Should you buy gold and silver instead of playing the stock market?


Fact Box

  • The history of gold goes back to 4,000 BC in Eastern Europe, where the precious metal was used decoratively, but it wasn't until 1,500 BC, in what is modern-day Egypt, that gold was deemed 'the recognized standard medium of exchange for international trade.' 
  • Fort Knox in southern Kentucky is also home to the US Bullion Depository, which stores 'about 4,600 metric tons of gold worth close to $200 billion. This represents 2.5 percent of all the gold ever refined.'
  • The gold standard, a 'monetary system where a country's currency or paper money has a value directly linked to gold,' was halted in the US in 1933, when currency switched to fiat money.
  • Of all metals, silver is the best conductor of heat and electricity and also the best reflector of visible light. Additionally, silver has medicinal properties and has been used to prevent infections for hundreds of years.

Belvin (Yes)

The stock market is volatile and, in times of trouble, may collapse--like it did in 1929 and again in 2008. Akin to gambling, the stock market is unpredictable, and investors can lose it all. But precious metals like gold and silver have a low correlation to the stock market, meaning gold is a hedge against inflation. If you own gold and silver, you will always own their value, as opposed to stocks which you can't truly possess.
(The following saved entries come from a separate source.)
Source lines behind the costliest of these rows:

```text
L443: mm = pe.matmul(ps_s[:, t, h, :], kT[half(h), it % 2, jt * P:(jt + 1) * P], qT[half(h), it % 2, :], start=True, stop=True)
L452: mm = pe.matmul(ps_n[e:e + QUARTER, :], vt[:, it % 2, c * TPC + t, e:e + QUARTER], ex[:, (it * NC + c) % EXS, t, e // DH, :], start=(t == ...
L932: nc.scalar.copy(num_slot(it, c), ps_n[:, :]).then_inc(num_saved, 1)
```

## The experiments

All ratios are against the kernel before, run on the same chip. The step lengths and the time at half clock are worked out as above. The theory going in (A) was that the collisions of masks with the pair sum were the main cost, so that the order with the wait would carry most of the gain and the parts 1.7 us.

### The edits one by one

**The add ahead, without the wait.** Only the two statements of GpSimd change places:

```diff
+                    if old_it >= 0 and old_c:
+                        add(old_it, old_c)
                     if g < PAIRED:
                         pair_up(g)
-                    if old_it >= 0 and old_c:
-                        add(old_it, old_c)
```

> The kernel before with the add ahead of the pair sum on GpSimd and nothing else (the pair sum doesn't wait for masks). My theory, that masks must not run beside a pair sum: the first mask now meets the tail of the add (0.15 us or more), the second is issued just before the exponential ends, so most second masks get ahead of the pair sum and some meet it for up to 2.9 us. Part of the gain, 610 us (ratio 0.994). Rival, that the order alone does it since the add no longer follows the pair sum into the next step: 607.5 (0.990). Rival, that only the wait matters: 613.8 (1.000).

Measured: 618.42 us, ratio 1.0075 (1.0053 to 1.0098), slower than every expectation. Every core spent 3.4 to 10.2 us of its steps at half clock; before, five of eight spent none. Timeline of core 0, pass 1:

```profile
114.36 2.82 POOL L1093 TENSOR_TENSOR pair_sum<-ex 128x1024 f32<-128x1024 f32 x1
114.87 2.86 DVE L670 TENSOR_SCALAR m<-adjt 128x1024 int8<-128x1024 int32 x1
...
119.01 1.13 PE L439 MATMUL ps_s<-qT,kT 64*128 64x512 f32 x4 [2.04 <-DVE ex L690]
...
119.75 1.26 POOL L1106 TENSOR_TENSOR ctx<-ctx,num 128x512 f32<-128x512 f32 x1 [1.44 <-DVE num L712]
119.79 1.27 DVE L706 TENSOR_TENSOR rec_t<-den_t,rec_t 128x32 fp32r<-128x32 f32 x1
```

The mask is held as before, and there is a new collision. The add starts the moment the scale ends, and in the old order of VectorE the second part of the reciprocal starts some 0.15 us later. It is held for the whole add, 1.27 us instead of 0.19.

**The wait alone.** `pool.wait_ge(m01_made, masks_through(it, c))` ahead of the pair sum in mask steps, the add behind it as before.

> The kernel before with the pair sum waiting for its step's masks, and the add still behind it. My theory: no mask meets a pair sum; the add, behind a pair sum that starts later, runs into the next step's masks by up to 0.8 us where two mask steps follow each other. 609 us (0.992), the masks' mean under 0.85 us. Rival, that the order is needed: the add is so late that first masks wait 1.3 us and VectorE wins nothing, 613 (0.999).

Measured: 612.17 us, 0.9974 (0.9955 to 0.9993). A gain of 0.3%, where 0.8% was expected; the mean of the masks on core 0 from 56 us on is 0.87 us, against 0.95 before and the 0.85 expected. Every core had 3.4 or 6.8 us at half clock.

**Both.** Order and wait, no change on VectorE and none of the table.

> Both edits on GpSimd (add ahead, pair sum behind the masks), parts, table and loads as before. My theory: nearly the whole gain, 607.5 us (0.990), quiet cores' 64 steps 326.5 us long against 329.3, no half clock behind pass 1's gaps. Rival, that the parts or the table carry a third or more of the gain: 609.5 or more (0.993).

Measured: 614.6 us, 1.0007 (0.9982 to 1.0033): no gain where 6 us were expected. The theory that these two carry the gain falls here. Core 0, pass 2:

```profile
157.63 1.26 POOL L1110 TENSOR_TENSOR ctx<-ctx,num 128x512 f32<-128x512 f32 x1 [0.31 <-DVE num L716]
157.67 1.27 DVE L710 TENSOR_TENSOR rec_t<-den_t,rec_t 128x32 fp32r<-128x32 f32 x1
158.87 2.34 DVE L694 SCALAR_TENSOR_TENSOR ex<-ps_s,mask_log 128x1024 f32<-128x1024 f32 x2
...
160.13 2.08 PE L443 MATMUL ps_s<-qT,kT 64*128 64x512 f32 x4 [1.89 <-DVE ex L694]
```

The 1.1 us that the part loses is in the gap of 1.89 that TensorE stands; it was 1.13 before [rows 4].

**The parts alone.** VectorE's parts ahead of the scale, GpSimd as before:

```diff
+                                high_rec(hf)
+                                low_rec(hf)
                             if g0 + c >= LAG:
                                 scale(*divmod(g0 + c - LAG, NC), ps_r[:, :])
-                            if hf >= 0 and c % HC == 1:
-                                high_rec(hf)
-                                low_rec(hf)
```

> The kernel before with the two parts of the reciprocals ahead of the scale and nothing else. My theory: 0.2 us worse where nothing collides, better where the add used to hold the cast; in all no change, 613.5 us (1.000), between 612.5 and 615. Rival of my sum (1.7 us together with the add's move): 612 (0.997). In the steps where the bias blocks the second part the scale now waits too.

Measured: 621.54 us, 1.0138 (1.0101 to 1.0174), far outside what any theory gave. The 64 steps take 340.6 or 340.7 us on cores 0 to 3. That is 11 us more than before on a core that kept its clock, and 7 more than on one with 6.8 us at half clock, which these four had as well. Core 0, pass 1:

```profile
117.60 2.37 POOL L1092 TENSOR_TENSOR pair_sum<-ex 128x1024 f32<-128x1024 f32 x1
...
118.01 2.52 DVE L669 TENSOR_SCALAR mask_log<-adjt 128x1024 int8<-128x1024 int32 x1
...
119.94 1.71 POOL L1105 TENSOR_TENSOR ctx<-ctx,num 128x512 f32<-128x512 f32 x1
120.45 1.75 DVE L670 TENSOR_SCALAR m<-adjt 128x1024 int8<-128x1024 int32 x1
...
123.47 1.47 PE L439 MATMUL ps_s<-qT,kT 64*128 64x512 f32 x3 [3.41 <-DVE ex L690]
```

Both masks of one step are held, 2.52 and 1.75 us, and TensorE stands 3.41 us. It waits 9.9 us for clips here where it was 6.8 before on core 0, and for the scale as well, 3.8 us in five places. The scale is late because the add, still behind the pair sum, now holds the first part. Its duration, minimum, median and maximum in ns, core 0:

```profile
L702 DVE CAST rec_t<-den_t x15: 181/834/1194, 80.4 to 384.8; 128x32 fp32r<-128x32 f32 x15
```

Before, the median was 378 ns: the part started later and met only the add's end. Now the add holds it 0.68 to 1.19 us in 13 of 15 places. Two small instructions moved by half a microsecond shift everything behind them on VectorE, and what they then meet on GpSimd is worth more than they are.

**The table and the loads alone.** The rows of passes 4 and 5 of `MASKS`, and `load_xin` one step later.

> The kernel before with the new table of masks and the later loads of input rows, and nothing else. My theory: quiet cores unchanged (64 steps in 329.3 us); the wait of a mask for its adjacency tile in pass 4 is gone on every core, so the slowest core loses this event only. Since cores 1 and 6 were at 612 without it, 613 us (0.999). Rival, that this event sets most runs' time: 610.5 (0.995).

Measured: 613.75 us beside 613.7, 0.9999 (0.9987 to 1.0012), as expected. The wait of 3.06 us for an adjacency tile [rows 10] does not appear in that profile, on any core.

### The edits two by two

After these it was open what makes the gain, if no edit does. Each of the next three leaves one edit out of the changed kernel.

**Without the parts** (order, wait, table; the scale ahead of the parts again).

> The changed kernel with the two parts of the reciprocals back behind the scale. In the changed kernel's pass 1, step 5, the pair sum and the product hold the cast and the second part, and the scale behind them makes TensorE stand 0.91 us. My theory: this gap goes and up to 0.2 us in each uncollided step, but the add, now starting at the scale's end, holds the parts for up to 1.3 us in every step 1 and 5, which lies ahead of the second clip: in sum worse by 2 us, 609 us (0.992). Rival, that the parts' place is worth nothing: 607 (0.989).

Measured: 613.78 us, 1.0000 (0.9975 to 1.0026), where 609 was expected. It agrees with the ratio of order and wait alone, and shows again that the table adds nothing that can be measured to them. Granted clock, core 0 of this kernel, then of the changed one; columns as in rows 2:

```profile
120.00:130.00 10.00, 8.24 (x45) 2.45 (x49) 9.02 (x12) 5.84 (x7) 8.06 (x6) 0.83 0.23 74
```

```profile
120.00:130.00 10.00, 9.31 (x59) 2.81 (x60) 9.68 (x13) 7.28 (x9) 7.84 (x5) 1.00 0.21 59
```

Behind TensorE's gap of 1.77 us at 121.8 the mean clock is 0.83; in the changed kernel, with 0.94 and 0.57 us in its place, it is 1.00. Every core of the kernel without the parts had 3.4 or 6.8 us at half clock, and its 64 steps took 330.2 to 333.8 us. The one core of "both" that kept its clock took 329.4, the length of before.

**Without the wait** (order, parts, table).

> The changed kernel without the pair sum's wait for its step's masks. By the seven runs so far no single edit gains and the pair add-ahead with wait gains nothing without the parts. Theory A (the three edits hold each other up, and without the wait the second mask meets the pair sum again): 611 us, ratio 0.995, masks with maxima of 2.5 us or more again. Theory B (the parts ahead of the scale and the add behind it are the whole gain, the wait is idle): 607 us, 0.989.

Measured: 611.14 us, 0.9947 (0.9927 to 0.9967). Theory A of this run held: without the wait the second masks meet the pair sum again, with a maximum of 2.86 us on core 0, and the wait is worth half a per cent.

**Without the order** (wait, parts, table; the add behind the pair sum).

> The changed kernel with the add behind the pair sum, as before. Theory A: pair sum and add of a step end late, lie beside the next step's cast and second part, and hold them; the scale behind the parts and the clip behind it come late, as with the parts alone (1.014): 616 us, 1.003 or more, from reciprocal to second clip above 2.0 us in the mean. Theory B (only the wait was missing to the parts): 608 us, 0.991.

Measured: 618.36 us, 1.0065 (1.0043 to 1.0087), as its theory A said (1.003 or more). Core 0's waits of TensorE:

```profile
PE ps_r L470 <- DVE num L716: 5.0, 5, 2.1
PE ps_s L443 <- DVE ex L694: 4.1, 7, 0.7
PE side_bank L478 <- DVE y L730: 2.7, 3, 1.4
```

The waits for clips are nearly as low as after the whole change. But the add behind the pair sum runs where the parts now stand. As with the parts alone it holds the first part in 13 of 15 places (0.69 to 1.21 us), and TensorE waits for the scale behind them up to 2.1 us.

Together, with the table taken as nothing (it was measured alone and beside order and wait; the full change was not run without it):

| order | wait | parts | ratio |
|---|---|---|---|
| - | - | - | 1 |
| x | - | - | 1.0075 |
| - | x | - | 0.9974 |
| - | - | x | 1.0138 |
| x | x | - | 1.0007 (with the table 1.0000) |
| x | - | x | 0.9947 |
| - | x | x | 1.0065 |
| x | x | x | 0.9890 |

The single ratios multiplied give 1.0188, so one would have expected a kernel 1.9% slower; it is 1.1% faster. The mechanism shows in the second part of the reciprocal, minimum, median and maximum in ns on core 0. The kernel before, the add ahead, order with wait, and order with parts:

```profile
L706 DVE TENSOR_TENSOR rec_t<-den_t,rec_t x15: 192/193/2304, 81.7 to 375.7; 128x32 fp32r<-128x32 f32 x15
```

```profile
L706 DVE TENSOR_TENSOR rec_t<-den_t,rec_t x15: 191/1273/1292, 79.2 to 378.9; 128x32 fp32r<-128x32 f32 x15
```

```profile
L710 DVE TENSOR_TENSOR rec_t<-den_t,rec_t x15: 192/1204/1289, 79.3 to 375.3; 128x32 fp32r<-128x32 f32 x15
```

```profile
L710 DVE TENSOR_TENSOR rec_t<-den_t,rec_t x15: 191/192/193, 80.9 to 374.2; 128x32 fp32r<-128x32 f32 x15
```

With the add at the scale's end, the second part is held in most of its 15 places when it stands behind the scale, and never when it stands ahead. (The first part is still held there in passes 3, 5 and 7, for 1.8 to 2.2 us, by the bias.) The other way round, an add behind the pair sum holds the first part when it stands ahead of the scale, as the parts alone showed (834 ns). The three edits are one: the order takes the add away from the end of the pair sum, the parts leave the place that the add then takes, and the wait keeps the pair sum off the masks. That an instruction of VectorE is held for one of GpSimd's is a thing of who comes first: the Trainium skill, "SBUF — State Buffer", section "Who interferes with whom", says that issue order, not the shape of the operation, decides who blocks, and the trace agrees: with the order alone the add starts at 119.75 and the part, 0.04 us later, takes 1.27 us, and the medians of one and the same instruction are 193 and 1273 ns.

It's not hard to sell gold and silver either, as they're considered 'highly liquid assets,' which are very easy to determine pricing for and sell. In fact, they're so high in liquidity that you could exchange them for cash on the spot. Fiat money and stock values fluctuate with the economy, but gold retains its value.

Since the beginning of time, gold has been valuable because it is “abundant enough to create coins [with] but rare enough so that not everyone can produce them.' If there were an economic crisis, you could still trade in gold. Many investors even have gold and silver hedges for that very reason because their value increases during stock crashes.

It's not a bad idea to invest in the stock market, but if you're sitting on a pile of gold, you won't have much to worry about if those stocks disappear or the economy collapses. With gold and silver, you don't even have to pay all those brokerage fees that go along with investing. 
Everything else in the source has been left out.